= Trace Amounts =

2014 anti-vaccination film by Eric Gladen

Trace Amounts: Autism, Mercury, and the Hidden Truth is a 2014 anti-vaccination biographic film by Eric Gladen, who claims to have experienced mercury poisoning after receiving a tetanus vaccine. In the film, he presents his investigation on the cause of his condition, argues that vaccines should be made without mercury, and claims that mercury and aluminum content of vaccines is linked to autism, a claim that is contrary to the scientific consensus. The film questions a 2011 journal article which described the vaccine-autism connection as "the most damaging medical hoax of the last 100 years".

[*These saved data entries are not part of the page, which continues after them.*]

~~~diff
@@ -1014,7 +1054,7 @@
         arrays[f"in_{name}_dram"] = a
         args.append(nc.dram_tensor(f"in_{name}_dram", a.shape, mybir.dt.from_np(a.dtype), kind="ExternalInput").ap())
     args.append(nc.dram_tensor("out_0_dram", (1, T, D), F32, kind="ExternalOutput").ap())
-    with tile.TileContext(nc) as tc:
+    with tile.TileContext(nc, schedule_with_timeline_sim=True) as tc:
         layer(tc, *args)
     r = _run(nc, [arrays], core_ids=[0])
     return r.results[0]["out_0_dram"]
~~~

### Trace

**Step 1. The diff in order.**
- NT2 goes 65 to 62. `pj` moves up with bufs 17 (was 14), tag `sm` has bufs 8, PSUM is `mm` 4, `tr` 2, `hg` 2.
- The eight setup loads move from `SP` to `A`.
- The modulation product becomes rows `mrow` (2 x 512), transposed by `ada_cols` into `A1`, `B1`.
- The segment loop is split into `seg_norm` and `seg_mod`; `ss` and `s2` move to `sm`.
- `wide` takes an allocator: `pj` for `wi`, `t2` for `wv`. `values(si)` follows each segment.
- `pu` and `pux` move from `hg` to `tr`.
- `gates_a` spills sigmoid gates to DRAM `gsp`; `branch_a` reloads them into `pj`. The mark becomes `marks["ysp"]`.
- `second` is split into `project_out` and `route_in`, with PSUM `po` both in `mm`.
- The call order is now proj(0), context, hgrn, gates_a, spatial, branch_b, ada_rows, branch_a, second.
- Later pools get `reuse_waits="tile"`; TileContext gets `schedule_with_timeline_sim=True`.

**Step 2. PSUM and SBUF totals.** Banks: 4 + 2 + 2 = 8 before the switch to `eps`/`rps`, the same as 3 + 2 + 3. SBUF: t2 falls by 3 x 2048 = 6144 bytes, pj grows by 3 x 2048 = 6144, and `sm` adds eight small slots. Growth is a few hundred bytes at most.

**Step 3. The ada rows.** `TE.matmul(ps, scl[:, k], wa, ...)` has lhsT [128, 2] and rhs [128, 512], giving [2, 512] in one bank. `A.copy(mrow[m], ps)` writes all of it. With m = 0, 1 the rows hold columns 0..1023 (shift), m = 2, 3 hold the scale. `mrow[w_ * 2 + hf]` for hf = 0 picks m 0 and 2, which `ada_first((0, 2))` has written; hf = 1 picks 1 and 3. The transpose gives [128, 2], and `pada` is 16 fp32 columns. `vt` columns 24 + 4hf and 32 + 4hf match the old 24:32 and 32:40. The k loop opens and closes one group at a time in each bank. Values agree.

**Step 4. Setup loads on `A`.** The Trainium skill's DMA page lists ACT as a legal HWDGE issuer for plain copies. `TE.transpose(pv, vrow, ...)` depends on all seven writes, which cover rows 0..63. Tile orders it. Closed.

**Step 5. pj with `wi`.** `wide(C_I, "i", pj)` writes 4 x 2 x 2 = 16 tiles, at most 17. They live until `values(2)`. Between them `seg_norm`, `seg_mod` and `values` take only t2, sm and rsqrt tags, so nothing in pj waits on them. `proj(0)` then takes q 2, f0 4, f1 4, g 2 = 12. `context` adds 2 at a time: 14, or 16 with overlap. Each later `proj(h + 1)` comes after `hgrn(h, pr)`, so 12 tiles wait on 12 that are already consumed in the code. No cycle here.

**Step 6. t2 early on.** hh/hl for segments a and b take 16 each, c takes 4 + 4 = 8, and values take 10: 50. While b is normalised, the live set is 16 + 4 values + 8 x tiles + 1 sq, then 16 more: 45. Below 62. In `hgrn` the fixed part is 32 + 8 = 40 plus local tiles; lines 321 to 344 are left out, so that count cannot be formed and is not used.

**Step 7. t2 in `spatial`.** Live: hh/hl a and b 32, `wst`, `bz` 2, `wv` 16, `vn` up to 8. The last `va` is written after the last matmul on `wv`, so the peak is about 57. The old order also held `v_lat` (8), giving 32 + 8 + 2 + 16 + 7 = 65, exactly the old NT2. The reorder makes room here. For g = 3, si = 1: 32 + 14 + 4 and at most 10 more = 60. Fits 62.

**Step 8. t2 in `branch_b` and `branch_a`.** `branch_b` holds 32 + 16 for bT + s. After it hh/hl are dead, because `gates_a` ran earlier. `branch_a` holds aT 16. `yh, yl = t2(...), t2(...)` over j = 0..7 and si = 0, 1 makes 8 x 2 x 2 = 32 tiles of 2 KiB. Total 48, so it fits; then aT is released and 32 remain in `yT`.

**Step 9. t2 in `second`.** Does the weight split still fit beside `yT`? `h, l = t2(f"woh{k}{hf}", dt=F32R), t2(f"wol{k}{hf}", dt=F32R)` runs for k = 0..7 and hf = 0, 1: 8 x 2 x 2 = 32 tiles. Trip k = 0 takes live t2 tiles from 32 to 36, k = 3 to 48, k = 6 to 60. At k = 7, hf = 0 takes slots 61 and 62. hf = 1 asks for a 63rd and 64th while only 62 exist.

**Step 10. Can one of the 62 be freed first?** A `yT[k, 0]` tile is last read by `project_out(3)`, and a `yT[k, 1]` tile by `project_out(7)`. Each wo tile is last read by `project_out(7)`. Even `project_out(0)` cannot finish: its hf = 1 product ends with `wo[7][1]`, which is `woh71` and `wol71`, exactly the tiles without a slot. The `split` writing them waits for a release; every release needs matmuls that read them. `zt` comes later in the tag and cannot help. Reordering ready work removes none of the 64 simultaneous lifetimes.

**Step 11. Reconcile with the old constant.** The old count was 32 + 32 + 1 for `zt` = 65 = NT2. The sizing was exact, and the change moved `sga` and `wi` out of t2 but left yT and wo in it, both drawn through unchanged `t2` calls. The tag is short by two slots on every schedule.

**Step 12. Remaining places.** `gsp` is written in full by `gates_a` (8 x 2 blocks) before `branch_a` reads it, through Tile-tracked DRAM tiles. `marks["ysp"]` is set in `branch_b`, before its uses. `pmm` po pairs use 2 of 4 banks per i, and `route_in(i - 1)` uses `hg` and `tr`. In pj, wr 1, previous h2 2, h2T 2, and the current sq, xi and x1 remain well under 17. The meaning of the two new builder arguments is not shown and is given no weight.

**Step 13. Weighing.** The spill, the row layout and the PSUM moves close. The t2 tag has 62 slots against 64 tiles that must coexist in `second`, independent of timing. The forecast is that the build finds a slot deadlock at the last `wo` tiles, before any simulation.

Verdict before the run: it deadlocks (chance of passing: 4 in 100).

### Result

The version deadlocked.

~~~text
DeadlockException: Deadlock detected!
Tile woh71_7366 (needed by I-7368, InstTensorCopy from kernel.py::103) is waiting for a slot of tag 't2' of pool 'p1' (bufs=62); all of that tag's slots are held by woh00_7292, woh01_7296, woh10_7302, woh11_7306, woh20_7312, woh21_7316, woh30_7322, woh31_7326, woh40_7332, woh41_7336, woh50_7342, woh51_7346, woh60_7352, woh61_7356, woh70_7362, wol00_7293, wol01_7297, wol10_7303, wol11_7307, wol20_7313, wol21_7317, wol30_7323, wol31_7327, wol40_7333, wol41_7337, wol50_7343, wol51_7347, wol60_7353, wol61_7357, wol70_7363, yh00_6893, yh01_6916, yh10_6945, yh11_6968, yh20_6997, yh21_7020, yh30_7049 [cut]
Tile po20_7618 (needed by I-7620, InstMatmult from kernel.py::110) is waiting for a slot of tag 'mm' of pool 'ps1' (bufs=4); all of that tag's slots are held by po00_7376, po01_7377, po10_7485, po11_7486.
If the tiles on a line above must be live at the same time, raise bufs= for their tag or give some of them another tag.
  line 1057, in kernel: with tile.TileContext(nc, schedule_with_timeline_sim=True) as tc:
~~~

The film has been promoted by celebrities including Robert De Niro & Robert F. Kennedy, Jr. It was marketed through targeted "boutique screenings" to celebrities known to be sympathetic to the anti-vaccination cause, including Jim Carrey, Ed Begley, Jr., and Bob Sears, and is credited with inspiring Carrey's "Twitter meltdown" following passage of California Senate Bill 277, which removed personal belief exemptions from vaccination requirements. It has also been used by Robert F. Kennedy Jr. in his lobbying efforts targeting Oregon lawmakers who could influence Oregon Senate Bill 442, which sought to remove personal belief exemptions from vaccination requirements, but was subsequently withdrawn.